● Data items
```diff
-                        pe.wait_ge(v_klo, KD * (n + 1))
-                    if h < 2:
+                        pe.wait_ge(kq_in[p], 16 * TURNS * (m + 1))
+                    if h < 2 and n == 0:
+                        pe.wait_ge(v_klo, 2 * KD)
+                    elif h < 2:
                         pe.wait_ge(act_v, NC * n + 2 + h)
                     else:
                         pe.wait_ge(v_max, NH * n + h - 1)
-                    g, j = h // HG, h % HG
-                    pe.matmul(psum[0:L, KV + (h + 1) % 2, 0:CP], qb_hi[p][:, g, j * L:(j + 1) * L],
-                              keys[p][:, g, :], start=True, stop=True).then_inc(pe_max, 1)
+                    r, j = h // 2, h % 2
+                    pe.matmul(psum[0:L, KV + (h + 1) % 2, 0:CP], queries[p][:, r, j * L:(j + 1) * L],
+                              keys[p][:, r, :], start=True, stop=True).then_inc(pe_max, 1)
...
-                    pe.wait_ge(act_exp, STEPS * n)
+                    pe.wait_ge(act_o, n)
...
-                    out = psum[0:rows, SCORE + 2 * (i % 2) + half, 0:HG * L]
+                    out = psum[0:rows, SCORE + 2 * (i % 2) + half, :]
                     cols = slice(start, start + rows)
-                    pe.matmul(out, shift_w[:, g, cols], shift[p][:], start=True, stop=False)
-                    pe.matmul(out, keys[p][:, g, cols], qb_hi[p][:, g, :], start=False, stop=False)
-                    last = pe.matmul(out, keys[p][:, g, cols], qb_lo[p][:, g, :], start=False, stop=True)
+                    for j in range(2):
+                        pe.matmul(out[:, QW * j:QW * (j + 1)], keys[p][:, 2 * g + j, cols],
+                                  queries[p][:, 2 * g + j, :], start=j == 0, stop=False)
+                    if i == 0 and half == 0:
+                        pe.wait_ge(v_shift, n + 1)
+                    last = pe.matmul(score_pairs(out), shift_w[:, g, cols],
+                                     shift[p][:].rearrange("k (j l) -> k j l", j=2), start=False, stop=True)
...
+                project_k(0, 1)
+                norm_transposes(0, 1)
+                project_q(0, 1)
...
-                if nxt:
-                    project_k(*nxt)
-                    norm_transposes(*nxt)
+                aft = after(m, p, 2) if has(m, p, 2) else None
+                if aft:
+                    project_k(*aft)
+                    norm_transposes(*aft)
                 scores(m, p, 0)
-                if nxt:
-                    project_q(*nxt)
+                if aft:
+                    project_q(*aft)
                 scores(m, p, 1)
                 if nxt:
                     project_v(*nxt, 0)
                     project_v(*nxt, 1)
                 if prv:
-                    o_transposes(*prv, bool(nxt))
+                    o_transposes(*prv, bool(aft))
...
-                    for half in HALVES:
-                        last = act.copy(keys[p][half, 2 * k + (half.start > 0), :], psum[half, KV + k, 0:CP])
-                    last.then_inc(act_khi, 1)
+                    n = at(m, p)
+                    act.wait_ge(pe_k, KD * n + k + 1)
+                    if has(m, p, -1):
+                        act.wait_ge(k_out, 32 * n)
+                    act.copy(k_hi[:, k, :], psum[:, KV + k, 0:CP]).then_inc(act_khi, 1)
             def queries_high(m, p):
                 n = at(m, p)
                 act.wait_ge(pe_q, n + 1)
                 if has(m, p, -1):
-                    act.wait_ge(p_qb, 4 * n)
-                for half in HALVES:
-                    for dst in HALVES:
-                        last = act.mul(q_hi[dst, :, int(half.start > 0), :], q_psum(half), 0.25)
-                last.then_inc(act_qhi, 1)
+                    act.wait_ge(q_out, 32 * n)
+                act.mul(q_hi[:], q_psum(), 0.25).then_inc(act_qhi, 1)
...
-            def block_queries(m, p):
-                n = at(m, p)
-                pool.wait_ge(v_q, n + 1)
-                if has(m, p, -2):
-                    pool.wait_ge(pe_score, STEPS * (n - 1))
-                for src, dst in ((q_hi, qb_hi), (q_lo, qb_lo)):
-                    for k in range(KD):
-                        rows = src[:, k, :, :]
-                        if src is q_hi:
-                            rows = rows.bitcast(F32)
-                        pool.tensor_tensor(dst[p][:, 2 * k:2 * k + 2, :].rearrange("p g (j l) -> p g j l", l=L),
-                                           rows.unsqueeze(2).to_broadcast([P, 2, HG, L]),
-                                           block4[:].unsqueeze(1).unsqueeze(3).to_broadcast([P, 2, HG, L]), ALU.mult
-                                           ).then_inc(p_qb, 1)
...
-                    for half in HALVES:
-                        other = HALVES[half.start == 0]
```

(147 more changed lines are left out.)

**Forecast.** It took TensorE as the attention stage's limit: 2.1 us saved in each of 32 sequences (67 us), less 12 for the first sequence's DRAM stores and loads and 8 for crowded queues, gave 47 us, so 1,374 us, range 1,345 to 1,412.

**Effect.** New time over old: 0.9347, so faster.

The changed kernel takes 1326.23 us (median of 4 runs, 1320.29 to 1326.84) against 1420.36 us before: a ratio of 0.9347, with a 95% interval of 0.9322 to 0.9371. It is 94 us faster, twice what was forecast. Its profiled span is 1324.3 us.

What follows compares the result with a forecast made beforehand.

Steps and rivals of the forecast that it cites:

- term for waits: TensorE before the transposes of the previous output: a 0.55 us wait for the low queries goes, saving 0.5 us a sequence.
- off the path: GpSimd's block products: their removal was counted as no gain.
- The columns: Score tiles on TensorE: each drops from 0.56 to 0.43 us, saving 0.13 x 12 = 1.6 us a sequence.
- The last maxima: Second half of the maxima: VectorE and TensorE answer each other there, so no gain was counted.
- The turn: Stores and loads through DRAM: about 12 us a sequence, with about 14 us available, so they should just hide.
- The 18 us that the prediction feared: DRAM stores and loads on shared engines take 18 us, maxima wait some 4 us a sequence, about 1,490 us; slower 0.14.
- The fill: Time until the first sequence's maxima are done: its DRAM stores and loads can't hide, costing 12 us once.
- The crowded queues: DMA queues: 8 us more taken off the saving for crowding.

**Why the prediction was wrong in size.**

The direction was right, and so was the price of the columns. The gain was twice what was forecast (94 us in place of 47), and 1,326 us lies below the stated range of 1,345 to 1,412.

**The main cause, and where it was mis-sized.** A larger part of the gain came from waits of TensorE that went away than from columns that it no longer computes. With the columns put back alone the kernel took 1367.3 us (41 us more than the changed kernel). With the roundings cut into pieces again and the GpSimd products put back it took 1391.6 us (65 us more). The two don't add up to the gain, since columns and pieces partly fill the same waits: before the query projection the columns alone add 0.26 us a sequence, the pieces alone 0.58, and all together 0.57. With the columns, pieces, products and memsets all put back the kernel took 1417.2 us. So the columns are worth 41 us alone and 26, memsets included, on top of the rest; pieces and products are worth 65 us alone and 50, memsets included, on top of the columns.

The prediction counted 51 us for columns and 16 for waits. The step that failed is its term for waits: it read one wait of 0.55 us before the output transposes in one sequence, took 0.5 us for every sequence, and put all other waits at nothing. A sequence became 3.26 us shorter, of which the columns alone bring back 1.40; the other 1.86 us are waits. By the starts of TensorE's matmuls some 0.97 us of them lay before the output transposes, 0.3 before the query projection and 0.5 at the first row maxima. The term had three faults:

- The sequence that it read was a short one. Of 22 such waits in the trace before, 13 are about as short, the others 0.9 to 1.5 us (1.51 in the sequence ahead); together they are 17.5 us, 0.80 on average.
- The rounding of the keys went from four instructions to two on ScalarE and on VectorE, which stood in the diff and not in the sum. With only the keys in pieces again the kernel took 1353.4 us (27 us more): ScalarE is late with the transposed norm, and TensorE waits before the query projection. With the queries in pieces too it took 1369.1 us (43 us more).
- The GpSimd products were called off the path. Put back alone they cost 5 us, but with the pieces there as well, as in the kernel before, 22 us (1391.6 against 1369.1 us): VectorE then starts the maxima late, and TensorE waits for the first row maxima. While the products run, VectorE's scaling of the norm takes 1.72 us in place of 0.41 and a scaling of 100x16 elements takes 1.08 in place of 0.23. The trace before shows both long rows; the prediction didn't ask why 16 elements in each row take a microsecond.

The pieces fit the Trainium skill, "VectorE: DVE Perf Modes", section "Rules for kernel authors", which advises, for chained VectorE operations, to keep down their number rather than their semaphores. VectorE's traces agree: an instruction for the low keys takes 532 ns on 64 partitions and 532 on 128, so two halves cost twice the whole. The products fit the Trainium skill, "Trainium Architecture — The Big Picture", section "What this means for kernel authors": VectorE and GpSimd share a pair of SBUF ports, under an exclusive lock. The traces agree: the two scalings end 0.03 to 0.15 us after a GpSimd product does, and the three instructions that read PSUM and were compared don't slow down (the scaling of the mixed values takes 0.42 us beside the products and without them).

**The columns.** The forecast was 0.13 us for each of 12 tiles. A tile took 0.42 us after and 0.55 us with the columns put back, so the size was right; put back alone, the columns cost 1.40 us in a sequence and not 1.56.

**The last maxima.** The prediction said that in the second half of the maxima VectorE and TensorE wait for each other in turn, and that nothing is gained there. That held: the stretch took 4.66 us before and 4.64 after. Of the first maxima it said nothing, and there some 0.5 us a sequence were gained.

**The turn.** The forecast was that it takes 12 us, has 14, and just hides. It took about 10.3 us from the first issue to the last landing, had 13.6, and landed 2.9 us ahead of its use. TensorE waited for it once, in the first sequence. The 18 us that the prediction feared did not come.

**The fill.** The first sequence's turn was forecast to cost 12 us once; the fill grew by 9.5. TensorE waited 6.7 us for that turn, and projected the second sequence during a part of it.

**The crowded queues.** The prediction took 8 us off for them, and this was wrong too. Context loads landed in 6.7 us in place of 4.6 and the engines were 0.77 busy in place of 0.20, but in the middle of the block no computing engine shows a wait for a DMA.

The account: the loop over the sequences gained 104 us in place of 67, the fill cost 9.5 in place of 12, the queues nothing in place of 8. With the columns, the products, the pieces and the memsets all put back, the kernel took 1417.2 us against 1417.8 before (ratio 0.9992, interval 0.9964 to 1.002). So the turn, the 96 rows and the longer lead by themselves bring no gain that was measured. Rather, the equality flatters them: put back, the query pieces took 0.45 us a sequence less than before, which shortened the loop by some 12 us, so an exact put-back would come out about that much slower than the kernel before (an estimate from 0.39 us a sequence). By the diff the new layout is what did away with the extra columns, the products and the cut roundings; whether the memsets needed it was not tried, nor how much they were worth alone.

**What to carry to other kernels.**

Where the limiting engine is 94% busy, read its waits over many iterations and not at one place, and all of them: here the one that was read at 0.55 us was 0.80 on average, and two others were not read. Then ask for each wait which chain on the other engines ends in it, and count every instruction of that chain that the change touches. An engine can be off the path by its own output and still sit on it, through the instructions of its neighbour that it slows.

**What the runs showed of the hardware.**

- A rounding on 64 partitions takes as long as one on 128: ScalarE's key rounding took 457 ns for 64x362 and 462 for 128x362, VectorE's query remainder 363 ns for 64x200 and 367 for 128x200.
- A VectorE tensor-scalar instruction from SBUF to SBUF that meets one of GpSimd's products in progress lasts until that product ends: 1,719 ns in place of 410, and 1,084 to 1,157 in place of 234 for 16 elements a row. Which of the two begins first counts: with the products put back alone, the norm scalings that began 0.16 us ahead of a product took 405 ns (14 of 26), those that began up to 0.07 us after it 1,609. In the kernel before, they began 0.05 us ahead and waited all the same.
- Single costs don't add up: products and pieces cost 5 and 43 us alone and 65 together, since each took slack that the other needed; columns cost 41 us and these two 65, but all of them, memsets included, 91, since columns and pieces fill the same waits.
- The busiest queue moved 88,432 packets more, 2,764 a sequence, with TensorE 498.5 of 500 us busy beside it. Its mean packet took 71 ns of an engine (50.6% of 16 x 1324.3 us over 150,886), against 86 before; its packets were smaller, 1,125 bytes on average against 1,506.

● WORK ITEM
From the records above, copy every line that holds the word "sequences".

● SOLVED EXERCISE
**Forecast.** It took TensorE as the attention stage's limit: 2.1 us saved in each of 32 sequences (67 us), less 12 for the first sequence's DRAM stores and loads and 8 for crowded queues, gave 47 us, so 1,374 us, range 1,345 to 1,412.
The account: the loop over the sequences gained 104 us in place of 67, the fill cost 9.5 in place of 12, the queues nothing in place of 8. With the columns, the products, the pieces and the memsets all put back, the kernel took 1417.2 us against 1417.8 before (ratio 0.9992, interval 0.9964 to 1.002). So the turn, the 96 rows and the longer lead by themselves bring no gain that was measured. Rather, the equality flatters them: put back, the query pieces took 0.45 us a sequence less than before, which shortened the loop by some 12 us, so an exact put-back would come out about that much slower than the kernel before (an estimate from 0.39 us a sequence). By the diff the new layout is what did away with the extra columns, the products and the cut roundings; whether the memsets needed it was not tried, nor how much they were worth alone.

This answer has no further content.